# [Task brief]
Among the lines of the records below, copy those that hold the word "passed".

*** Data section ***

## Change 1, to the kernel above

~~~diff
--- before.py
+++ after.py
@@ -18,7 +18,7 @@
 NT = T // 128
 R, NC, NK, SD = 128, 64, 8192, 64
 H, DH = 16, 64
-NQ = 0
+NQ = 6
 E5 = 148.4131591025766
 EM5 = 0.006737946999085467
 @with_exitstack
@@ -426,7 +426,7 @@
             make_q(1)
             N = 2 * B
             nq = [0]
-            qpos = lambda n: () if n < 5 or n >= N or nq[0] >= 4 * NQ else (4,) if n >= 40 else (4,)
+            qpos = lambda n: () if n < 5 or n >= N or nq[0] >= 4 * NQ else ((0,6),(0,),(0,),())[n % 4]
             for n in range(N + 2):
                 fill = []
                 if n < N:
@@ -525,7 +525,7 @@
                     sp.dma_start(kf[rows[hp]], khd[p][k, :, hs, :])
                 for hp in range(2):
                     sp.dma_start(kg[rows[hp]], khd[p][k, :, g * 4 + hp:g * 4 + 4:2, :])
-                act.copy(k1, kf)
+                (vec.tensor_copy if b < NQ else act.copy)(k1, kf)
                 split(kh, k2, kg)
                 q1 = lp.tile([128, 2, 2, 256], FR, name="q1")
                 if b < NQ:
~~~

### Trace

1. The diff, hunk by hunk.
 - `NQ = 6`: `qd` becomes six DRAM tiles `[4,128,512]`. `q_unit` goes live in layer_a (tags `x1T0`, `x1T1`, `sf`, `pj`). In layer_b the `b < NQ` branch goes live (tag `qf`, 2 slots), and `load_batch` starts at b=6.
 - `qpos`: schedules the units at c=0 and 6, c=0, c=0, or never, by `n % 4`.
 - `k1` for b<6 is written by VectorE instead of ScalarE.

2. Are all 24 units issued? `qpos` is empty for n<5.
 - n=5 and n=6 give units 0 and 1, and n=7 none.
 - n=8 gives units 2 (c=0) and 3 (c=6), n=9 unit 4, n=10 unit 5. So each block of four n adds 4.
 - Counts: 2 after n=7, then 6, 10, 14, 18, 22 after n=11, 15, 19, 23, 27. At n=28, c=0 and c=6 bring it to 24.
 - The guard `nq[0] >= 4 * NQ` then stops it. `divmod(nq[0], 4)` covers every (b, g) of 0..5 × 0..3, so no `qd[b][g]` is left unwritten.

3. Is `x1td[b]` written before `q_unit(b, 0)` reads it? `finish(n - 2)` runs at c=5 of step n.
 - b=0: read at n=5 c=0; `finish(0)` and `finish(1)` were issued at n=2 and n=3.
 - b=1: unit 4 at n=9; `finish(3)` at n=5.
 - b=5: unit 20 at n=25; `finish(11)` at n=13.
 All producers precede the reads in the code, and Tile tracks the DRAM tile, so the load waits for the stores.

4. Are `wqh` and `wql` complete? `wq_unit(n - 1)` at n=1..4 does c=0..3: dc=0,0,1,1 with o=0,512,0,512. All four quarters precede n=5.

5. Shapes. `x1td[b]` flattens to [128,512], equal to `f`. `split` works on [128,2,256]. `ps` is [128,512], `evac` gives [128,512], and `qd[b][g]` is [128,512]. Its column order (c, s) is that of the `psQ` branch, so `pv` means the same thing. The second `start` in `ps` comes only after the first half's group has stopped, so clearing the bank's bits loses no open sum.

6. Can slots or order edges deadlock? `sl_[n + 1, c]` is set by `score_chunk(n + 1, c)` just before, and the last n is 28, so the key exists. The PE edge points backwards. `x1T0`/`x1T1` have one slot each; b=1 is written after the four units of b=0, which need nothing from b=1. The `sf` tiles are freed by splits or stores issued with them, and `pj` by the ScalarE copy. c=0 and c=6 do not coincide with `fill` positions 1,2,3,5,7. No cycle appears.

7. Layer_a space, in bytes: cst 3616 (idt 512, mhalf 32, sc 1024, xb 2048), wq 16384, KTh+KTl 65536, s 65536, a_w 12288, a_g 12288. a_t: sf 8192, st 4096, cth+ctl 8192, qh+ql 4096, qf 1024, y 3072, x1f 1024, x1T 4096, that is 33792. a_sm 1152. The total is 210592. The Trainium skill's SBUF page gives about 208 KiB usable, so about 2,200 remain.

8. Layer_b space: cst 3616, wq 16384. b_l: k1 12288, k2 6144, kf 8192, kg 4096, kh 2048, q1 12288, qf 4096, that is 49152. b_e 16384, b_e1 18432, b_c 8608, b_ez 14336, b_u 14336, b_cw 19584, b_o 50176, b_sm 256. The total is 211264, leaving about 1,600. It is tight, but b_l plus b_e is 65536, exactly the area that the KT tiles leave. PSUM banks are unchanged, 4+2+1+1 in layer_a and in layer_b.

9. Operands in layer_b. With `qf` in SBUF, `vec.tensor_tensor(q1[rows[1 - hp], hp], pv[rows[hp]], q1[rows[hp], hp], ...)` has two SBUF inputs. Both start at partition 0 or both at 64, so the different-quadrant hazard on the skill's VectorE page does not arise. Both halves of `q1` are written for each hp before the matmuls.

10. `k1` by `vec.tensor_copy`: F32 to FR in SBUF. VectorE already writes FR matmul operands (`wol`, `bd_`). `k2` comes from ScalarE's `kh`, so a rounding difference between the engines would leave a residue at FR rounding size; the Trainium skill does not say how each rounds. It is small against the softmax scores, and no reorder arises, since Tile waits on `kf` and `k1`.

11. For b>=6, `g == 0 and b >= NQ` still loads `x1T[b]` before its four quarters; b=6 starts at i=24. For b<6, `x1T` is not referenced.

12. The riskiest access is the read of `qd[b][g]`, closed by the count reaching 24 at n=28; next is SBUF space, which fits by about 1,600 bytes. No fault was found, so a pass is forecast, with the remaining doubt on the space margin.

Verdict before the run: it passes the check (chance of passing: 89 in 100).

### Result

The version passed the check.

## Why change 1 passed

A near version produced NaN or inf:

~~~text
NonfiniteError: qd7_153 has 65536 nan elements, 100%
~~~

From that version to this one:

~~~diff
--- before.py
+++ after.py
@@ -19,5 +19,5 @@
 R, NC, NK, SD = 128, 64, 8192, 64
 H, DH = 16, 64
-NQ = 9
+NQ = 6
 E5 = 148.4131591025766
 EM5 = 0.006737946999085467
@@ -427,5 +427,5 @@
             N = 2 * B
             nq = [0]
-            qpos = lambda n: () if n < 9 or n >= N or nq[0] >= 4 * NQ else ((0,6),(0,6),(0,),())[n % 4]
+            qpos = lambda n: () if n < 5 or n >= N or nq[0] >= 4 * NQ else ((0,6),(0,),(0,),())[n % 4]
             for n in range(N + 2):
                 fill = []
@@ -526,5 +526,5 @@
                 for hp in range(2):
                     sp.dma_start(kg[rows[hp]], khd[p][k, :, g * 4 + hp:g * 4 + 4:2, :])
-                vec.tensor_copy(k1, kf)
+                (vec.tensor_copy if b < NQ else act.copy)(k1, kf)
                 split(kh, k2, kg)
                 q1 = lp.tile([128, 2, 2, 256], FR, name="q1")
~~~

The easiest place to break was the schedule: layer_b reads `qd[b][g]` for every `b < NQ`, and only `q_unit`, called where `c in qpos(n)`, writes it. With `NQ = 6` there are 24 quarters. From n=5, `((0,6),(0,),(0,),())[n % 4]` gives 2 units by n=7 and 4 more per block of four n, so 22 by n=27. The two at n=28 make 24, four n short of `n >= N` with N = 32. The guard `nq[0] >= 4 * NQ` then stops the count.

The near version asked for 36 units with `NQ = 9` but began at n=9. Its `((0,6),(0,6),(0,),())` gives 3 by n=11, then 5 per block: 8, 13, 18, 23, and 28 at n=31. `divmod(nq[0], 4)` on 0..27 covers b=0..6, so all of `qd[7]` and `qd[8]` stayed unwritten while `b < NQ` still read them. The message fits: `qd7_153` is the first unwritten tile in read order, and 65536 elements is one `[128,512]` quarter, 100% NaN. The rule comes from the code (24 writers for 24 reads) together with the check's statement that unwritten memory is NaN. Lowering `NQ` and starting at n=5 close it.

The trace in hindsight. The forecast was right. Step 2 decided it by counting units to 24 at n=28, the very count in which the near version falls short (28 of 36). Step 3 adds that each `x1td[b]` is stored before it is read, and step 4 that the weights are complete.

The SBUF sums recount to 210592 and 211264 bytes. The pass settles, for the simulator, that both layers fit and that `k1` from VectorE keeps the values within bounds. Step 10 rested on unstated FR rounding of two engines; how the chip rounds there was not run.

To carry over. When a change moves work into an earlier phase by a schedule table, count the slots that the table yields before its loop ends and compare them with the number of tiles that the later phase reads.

*** End of Data section ***

# [Answer for this exercise]
The version passed the check.
## Why change 1 passed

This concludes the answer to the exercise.